Data is demultiplexed or not? And DADA2 or Qiime2 as a pipeline?

EnyaroHatsonveski · December 16, 2022, 6:26am

How to know if my data is demultiplexed or not? I am attaching a screenshot of the two bioprojects on NCBI and how their metadata files look like (one with a barcode column and the other doesn't have that column) and how the fastQ files look like when I "cat"ed one of them in the terminal.

-Secondly, can I "fully" analyze my single-end 16S rRNA microbiome data using the DADA2 pipeline, or QIIME2 would be better in terms of performance (for a beginner), so what is the best approach to go for?

If I go for Qiime2, how can I import the demultiplexed (if so) data into Qiime2 without the barcodes file (since the data doesn't have them as a separate file or in the metadata)?

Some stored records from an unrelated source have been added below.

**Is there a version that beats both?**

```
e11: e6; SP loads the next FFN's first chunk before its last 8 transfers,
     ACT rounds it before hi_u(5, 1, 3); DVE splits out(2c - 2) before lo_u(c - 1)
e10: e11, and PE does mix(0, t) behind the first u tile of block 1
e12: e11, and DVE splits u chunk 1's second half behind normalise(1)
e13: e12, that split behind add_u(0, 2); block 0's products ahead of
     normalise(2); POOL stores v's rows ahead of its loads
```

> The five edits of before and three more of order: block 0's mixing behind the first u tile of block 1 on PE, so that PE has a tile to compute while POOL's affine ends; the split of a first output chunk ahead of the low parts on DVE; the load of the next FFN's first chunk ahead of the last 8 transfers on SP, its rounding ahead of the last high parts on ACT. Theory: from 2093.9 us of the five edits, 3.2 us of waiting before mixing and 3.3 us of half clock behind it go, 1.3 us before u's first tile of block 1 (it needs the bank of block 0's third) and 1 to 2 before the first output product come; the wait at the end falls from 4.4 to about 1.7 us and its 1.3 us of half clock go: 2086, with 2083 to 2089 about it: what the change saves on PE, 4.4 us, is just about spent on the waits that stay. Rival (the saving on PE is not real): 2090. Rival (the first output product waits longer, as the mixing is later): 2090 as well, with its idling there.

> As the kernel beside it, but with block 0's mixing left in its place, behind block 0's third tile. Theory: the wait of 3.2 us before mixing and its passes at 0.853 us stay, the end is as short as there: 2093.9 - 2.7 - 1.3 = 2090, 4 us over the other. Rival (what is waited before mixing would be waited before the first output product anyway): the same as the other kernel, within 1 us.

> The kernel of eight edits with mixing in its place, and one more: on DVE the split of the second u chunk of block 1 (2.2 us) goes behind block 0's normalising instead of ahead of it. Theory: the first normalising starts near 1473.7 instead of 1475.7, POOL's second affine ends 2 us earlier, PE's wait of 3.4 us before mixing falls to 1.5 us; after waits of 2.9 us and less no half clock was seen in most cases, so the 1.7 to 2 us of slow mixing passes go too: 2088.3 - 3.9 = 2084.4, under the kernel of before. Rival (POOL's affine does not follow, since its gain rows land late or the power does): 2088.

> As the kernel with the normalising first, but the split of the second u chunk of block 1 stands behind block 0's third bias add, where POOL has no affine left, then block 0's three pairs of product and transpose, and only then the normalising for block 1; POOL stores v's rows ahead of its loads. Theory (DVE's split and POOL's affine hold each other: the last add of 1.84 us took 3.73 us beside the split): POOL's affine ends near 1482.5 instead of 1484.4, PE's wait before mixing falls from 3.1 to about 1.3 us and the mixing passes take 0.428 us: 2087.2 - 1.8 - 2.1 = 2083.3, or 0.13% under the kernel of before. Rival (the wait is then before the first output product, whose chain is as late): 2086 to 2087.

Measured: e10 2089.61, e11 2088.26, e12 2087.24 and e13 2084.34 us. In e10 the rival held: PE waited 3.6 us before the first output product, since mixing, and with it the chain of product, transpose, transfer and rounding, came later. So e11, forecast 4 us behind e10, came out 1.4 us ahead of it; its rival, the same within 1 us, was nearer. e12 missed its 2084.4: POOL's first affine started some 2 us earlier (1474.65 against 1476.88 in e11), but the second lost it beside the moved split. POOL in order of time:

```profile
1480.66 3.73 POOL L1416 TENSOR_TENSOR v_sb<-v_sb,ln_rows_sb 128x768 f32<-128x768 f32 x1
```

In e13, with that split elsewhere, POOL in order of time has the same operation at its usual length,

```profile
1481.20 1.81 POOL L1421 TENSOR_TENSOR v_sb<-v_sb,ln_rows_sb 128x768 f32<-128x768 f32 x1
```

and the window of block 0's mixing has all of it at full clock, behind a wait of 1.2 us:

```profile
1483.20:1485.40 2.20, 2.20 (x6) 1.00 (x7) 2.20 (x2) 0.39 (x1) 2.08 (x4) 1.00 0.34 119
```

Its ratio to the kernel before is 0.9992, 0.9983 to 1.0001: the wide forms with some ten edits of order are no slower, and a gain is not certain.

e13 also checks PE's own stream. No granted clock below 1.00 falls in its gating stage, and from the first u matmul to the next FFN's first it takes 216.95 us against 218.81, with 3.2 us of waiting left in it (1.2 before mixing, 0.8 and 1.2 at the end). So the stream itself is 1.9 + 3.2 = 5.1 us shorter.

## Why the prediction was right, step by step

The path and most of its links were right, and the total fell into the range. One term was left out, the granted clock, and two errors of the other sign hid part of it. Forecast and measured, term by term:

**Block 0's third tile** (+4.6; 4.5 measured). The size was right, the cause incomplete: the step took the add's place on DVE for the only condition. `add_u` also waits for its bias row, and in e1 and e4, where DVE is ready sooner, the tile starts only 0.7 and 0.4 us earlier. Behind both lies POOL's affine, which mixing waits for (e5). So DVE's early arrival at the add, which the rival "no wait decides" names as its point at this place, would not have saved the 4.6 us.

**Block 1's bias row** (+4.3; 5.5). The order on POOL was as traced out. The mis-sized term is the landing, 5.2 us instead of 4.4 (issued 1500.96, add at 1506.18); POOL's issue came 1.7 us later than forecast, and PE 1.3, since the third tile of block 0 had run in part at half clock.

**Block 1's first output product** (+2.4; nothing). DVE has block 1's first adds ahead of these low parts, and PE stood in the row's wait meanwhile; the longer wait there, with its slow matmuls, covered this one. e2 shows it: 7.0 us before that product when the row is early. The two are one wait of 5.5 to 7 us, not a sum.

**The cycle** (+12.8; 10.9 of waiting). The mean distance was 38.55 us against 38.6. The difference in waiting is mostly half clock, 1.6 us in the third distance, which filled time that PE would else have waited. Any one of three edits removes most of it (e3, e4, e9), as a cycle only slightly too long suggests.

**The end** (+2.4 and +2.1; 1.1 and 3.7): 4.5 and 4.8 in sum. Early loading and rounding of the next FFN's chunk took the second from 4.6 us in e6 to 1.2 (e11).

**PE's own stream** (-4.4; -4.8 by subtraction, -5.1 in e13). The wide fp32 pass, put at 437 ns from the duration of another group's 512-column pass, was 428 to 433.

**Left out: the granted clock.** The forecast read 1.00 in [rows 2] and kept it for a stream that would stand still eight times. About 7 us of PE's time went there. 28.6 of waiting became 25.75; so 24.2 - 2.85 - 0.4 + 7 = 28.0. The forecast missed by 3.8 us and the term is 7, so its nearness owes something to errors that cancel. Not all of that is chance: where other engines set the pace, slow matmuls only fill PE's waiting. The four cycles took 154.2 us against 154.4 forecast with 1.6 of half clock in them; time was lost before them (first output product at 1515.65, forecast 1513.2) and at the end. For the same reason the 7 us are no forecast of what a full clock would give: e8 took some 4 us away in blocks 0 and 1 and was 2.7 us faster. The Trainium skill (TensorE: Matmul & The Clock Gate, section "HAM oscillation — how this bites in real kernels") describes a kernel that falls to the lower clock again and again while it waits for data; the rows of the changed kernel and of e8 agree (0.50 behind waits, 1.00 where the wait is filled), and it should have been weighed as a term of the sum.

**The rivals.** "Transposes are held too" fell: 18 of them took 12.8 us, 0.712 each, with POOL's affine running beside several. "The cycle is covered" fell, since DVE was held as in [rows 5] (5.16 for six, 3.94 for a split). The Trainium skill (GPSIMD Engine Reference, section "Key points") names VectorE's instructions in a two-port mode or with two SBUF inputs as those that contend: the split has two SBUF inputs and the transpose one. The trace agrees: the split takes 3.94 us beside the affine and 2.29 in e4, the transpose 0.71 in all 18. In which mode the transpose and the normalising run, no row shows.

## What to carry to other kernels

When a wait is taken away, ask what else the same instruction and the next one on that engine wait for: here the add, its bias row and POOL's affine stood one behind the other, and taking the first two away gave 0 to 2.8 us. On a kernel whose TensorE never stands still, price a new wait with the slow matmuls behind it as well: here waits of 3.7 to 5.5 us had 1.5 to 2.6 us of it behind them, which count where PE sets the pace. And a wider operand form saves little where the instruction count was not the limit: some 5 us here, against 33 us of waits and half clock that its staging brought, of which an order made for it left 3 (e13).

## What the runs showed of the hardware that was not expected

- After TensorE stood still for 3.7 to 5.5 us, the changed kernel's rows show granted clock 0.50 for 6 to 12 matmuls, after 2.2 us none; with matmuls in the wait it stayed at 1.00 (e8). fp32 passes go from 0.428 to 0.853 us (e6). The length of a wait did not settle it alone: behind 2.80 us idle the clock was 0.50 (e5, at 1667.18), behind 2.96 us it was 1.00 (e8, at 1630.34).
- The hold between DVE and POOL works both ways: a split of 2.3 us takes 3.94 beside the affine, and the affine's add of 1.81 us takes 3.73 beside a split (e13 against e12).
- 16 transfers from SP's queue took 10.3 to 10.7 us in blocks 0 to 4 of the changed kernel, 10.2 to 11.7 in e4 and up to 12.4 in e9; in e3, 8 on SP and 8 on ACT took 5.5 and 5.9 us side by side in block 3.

szymanski · December 16, 2022, 6:09pm

Usually demultiplexed data will be many files, one for each sample. If you downloaded this and have 98 fastq files, then its already demultiplexed.
The import tutorial is pretty useful here for getting things in. If your data is already demultiplexed, you could load it in with a manifest as described, or if the formatting is right, you can try Casava 1.8 importing options described in the tutorial.

QIIME2 has a DADA2 plug in so, as far as I know, you can do the analysis you would do in DADA2 in QIIME2. Most amplicon studies are with 16S data, so I believe you should be fine. Others might be able to help more with more information though, like read length.

If the data is already demultiplexed then the main issue that might happen is if the barcodes are still in the sequences. If you are downloading from a database, it might have information that details if the uploaded sequences are processed at all or provide additional files elsewhere. You could also probably ask the uploader of the data, if that information is available or known to you, how it was handled if there isn't enough info listed there.
I would recommend if you are a beginner to follow through the various QIIME2 tutorials to get a handle on the steps and programs first possibly and for easier troubleshooting.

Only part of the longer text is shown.